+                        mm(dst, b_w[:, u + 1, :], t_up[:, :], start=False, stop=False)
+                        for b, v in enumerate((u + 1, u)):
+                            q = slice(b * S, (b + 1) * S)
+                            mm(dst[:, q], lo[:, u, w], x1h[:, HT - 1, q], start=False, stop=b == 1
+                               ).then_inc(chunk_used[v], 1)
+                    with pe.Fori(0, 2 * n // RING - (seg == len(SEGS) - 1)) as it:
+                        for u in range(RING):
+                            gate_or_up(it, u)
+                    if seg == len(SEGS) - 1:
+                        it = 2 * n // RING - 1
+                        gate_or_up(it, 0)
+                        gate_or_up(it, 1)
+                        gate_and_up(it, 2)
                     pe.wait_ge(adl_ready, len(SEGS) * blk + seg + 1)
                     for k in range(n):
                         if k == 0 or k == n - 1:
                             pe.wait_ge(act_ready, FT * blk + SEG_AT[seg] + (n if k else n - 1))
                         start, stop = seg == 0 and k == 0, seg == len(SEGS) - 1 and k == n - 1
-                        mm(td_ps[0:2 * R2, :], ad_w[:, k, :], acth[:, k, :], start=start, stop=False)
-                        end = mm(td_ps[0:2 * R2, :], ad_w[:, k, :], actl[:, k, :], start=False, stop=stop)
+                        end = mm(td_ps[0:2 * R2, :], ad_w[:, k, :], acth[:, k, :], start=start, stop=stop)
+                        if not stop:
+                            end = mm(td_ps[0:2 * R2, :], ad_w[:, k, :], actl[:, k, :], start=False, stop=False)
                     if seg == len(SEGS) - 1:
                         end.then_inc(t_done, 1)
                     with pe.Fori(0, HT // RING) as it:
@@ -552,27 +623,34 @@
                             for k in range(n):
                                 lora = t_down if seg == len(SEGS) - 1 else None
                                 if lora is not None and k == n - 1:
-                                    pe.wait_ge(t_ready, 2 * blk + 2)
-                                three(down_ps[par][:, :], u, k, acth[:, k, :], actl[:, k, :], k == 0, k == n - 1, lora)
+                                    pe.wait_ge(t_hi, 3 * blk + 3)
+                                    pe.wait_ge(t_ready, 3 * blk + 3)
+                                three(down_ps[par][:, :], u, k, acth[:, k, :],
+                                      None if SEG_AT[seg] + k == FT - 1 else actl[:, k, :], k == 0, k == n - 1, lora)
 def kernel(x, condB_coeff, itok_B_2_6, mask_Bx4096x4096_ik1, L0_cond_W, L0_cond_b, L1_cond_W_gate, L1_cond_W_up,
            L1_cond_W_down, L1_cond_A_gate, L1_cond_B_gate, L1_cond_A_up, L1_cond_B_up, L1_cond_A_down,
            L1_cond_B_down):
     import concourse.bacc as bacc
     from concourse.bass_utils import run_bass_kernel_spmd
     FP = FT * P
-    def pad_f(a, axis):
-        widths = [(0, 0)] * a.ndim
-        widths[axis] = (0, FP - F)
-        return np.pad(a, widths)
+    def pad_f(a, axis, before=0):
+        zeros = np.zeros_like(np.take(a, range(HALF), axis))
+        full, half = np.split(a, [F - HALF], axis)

++++

WORK TASK: Begin at the line containing "import concourse.bacc as bacc" and reproduce every line through the last one in the records above, exactly.

WRITTEN RESPONSE:
     import concourse.bacc as bacc
     from concourse.bass_utils import run_bass_kernel_spmd
     FP = FT * P
-    def pad_f(a, axis):
-        widths = [(0, 0)] * a.ndim
-        widths[axis] = (0, FP - F)
-        return np.pad(a, widths)
+    def pad_f(a, axis, before=0):
+        zeros = np.zeros_like(np.take(a, range(HALF), axis))
+        full, half = np.split(a, [F - HALF], axis)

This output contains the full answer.